Therapy and mental health have long been taboo in communities of color. A systemic lack of access to resources and information has created an immense stigma. However, the consequences of maintaining a “hush-hush” approach to mental health can be devastating, as it supports patterns of dismissing mental health concerns and even ostracizes those who struggle with mental health issues.

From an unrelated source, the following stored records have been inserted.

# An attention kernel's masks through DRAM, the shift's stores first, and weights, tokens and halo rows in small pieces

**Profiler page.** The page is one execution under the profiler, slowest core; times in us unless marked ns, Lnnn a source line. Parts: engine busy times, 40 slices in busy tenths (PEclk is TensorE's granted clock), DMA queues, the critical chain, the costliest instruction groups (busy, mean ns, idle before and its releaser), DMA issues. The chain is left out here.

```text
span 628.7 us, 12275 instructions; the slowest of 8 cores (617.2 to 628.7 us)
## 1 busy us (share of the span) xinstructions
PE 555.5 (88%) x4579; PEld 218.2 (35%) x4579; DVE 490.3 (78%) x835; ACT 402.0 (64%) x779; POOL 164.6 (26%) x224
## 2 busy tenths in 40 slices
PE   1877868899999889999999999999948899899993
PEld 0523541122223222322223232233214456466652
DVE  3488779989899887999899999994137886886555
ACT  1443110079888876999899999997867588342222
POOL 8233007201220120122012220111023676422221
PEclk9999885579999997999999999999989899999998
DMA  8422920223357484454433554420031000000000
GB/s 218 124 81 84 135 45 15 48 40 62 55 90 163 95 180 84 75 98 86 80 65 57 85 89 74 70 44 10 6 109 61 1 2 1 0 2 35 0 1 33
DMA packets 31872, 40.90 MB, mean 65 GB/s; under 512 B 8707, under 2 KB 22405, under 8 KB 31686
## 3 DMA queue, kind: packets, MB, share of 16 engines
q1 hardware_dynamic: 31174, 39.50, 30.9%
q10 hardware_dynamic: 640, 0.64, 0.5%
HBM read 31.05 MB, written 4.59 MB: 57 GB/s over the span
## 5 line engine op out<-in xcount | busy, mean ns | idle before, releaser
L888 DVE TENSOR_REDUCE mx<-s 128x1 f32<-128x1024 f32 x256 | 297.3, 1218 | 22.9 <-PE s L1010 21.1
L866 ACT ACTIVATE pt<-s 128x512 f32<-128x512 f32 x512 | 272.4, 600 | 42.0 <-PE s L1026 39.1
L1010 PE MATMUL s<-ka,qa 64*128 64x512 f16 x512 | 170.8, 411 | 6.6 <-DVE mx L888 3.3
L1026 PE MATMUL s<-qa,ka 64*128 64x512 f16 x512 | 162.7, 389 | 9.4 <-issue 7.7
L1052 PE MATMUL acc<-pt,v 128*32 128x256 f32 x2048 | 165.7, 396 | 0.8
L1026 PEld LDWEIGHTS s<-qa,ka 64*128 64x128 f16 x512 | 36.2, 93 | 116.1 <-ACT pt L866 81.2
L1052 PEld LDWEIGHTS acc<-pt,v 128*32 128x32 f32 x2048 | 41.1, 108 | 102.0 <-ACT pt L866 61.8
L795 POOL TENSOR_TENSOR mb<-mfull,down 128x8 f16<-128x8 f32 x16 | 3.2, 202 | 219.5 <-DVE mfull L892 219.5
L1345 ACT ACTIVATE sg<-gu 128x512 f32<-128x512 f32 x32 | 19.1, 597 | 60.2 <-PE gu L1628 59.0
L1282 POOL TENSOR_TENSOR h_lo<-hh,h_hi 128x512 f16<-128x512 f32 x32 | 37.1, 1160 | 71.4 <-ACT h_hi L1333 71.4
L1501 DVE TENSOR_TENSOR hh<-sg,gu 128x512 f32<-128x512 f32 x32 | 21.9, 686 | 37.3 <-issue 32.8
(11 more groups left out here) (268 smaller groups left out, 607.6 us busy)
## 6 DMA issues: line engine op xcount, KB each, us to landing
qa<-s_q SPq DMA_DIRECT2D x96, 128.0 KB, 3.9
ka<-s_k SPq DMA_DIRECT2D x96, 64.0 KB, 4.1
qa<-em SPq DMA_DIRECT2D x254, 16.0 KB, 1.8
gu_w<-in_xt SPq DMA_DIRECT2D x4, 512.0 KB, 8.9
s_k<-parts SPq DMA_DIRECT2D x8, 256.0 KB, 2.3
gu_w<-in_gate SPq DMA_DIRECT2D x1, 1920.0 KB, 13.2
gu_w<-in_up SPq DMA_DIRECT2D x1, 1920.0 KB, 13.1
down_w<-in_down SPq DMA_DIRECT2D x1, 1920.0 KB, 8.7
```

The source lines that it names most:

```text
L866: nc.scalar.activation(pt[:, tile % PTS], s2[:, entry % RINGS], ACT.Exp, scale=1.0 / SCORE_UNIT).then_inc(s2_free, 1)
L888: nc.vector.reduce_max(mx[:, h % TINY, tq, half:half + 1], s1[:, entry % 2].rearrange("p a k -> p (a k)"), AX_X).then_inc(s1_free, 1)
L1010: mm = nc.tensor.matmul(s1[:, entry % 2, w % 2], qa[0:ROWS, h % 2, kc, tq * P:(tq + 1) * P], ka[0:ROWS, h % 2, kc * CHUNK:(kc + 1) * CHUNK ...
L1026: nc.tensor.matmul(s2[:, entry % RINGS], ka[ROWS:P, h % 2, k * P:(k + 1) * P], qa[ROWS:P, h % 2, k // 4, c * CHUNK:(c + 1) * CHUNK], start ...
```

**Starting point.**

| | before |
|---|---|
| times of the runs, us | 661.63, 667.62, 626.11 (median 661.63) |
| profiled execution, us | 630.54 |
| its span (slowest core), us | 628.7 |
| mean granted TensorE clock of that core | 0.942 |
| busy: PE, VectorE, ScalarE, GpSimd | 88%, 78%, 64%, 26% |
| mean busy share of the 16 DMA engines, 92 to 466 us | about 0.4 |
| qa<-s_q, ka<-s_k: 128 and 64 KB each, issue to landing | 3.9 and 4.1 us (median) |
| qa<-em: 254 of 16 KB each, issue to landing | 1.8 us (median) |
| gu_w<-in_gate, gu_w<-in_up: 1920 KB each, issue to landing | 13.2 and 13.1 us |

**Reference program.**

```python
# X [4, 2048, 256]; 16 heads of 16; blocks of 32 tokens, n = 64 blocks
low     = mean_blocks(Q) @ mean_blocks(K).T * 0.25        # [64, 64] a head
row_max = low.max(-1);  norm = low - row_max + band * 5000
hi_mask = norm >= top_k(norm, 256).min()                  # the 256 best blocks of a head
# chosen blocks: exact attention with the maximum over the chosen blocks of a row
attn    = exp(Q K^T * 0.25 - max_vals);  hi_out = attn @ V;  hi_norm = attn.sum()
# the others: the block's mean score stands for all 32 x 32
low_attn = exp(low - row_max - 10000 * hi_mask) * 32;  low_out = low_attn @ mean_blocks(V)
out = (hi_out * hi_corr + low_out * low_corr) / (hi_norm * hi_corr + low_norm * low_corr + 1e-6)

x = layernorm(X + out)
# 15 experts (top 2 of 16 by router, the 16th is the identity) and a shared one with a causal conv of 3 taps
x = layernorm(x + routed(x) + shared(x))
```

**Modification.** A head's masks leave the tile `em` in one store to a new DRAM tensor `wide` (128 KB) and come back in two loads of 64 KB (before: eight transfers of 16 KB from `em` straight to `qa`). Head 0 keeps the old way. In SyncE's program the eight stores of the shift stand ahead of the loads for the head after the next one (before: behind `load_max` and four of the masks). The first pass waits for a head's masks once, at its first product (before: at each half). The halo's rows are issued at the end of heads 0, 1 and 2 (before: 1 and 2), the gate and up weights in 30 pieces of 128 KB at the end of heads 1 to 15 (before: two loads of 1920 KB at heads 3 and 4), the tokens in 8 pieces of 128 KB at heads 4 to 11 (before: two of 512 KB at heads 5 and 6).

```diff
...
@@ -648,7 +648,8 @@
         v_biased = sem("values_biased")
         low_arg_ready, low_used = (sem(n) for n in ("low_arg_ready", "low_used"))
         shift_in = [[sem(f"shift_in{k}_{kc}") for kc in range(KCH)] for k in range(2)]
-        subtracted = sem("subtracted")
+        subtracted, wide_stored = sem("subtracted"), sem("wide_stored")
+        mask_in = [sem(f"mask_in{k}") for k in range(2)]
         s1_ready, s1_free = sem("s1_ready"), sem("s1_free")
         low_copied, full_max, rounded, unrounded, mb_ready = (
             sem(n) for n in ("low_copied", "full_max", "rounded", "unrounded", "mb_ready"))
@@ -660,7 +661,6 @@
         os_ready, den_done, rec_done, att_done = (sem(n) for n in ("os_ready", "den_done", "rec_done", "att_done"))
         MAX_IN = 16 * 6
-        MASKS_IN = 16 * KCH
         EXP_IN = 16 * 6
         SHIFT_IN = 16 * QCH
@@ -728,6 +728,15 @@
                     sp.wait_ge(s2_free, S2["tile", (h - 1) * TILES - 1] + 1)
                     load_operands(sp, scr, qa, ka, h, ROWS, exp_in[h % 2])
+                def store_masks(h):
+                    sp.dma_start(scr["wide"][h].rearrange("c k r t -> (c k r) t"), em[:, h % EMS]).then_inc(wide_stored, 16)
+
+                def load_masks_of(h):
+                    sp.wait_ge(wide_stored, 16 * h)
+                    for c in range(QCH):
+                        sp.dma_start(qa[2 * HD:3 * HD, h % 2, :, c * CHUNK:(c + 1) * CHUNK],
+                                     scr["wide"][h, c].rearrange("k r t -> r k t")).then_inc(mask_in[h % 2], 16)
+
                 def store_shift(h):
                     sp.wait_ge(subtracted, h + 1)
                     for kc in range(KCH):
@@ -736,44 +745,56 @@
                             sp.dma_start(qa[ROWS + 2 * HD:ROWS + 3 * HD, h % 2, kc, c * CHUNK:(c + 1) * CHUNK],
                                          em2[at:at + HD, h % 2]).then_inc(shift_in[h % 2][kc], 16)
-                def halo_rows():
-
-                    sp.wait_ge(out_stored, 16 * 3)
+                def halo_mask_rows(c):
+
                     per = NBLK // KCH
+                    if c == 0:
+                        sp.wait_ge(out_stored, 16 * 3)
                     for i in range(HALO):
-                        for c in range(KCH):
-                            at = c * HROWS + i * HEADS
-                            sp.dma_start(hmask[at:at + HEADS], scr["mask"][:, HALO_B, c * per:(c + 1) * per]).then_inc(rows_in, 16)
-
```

As a therapist, especially a Black female therapist, I understand why seeking services as a person of color can be daunting. Common themes about therapy I hear in my community are, “a therapist won’t understand what I’m going through,” “I can’t trust a stranger with my personal business,” or “I can handle things myself.” These fears may come from real experiences with discrimination and culturally insensitive helping professionals, who have further contributed to cycles of mistrust and misinformation. Hesitance to be vulnerable with strangers has historical backing. Many Black people have shunned public and even private forms of vulnerability to keep from being seen as weak. The pressure to be seen as strong originated as a means of survival. However, this mindset can be a barrier to getting much needed help, perpetuating cycles of dismissing, judging, and often alienating people struggling with mental health issues.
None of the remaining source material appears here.